Friday, June 8, 2012

Patron saint of French Socialists

Next Sunday, as we wander out of our village churches after the Mass (while shaking hands with Monsieur le curé and expressing admiration for the excellence of his sermon) and stroll to the polling booths for the first round of the parliamentary elections, we Socialists must not fail to remember that our party now has a patron saint.


The feast day of Saint Nafissatou is the 14th May. A legendary tale reveals that, on that day in the year 2011, in a humble inn in the village of Manhattan, the Holy Ghost alighted upon our heroine in the bodily form of Dominique Strauss-Kahn, clad in less than the bare necessities. Were it not for all the shit that followed, we French Socialists would have pleaded with Dominique to be our leader.


History will surely confirm that Strauss-Kahn would have accepted our pleas of allegiance. We would have gone into presidential battle behind Dominique's banner.
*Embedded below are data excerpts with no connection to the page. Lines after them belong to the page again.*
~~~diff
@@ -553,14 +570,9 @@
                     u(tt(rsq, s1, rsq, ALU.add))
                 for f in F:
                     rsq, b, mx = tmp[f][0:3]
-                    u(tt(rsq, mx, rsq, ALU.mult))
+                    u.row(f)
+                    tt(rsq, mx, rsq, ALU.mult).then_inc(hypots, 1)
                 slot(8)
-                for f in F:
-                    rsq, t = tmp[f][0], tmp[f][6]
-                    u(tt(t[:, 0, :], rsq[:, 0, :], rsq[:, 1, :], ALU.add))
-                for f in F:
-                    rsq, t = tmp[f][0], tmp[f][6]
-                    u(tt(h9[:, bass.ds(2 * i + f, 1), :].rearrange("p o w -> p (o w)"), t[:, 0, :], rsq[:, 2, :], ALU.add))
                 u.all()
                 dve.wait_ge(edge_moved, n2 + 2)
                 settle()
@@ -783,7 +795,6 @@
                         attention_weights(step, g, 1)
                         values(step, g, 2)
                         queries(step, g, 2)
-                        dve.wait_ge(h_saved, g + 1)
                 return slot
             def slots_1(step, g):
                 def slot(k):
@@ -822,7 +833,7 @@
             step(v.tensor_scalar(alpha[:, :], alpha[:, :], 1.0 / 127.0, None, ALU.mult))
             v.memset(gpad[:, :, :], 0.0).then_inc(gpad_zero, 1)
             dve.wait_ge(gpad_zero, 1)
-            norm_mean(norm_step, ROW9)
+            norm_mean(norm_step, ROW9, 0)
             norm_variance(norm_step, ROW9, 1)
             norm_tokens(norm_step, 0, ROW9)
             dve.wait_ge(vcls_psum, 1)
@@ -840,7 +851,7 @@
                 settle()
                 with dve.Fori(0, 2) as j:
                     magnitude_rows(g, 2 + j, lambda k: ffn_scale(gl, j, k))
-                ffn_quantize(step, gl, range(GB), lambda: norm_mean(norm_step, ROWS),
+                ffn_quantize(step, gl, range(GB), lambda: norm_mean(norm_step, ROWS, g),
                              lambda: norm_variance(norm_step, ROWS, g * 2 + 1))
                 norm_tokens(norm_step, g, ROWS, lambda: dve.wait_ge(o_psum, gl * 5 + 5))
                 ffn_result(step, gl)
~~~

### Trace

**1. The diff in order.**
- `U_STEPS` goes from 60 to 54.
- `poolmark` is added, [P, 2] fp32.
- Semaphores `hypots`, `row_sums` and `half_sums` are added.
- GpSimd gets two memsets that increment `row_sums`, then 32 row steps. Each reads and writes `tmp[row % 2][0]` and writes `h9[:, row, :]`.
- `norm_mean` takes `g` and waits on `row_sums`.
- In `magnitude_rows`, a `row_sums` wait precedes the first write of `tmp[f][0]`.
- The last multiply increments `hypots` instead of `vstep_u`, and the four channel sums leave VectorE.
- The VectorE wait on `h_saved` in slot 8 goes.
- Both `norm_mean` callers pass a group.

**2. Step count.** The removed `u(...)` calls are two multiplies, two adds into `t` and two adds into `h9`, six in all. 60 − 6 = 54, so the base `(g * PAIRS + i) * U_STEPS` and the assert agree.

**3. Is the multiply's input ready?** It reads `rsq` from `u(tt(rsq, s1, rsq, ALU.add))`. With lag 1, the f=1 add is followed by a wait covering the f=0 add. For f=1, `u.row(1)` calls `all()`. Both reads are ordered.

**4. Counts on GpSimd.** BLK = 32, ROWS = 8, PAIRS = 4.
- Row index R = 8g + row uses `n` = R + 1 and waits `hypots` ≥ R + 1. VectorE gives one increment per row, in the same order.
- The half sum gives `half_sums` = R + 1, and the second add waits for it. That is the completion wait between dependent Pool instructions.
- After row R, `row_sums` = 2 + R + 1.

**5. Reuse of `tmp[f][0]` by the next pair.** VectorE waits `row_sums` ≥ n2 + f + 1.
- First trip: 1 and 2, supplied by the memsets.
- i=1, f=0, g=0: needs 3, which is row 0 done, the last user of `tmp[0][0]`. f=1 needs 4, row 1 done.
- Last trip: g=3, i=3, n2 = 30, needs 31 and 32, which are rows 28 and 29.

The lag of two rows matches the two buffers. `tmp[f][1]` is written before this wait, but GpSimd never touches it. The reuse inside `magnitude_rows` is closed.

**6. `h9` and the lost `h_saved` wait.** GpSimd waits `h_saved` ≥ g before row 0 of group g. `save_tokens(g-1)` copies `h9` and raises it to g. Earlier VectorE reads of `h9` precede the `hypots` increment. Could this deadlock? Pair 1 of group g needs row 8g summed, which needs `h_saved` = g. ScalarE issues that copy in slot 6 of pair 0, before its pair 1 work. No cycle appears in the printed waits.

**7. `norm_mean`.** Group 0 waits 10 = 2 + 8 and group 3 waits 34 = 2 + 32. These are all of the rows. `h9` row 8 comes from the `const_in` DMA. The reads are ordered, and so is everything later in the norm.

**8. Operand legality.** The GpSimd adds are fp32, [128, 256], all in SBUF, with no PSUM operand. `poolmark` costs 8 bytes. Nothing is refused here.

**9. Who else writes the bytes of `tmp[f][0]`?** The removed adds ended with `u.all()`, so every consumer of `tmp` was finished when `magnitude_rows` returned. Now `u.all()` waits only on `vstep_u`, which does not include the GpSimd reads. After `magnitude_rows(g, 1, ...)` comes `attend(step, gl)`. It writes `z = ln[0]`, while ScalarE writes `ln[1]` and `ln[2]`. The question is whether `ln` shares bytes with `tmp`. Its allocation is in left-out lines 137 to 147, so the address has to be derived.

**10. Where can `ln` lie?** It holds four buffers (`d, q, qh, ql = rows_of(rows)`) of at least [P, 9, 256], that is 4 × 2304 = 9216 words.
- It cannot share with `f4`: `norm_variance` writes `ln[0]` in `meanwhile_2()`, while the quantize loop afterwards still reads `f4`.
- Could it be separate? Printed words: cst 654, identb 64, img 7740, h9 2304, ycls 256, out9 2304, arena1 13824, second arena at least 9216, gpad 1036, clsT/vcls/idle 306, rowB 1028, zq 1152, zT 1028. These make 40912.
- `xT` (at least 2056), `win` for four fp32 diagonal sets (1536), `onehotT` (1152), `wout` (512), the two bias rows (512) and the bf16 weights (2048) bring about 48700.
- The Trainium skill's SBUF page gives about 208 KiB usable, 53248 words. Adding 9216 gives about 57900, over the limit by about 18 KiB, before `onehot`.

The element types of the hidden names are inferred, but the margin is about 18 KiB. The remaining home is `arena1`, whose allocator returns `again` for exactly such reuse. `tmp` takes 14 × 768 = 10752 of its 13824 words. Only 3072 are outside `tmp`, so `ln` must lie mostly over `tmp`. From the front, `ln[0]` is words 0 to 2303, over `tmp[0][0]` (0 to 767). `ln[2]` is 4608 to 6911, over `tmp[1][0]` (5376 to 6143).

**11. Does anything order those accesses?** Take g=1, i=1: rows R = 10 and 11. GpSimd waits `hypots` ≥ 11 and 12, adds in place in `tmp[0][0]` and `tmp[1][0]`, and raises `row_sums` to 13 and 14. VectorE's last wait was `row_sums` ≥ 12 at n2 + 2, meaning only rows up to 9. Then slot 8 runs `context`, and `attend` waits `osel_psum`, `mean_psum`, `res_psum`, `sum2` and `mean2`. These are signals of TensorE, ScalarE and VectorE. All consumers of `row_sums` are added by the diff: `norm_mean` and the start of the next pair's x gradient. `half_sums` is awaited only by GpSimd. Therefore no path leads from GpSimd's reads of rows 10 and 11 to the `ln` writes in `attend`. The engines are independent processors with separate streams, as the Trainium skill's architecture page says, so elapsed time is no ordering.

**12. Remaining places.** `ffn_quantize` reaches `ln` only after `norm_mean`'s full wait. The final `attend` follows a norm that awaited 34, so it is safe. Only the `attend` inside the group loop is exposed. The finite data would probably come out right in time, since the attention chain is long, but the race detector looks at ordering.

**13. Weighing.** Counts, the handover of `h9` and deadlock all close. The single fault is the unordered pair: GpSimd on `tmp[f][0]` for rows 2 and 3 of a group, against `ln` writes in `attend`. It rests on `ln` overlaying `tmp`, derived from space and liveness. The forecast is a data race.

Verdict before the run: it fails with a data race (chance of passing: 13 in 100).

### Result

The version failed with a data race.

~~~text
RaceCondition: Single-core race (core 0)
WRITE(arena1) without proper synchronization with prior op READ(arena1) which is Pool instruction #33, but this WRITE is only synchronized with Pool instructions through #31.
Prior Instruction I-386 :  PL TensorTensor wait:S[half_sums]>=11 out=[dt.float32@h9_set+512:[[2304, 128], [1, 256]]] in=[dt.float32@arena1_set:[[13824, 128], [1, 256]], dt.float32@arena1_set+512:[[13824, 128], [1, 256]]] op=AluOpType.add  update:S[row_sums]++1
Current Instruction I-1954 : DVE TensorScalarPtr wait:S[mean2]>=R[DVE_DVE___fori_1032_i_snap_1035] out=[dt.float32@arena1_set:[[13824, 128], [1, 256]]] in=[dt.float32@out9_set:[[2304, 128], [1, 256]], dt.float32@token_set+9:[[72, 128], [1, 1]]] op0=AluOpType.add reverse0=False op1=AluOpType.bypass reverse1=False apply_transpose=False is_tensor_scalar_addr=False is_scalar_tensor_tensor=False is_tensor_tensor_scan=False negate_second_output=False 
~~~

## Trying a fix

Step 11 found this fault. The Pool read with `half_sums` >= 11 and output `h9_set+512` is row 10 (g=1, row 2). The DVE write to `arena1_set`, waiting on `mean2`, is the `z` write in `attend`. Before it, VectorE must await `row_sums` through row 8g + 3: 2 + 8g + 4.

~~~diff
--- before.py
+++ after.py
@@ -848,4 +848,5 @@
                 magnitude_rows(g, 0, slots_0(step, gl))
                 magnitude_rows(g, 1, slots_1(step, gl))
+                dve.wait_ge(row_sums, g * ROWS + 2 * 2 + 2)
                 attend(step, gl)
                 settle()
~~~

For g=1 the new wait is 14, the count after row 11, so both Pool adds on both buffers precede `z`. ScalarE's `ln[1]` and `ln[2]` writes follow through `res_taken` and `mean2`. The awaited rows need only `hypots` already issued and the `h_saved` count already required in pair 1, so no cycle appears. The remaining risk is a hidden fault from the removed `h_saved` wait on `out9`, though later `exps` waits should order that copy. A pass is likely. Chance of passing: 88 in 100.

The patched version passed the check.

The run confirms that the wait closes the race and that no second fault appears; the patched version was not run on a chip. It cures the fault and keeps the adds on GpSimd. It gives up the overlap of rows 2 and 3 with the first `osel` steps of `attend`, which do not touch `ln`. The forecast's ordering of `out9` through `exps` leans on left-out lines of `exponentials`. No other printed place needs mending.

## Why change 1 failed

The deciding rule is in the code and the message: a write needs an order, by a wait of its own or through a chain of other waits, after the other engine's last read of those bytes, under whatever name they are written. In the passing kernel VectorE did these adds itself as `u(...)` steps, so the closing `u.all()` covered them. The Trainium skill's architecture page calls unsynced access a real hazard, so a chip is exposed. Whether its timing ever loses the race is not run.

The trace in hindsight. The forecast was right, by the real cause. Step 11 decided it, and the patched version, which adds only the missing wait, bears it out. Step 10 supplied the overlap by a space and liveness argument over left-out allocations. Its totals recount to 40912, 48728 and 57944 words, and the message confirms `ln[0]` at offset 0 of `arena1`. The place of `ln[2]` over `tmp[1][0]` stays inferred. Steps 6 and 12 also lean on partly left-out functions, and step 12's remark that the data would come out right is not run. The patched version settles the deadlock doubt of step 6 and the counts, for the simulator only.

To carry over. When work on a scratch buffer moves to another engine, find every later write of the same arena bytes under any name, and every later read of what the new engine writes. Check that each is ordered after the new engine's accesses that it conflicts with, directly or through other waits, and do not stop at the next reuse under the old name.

And it's not unlikely that Christians among us would have evoked the celebrated words of the Singing Nun, the tragic Belgian Jeanine Deckers [1933-1985 suicide with her female lover]... without worrying too much about the fact that the French verb niquer means "to screw" (in the sense that an internationally-renowned master of economics might like to screw prostitutes).


Were it not for Saint Nafi (her familiar name among friends), we would have gone into the recent presidential elections as innocent lambs, not knowing that the malefic forces of Sarko had more than enough data on hand to screw our hero and ourselves. And the whole nasty affair would have blown up in the middle of the electoral activities.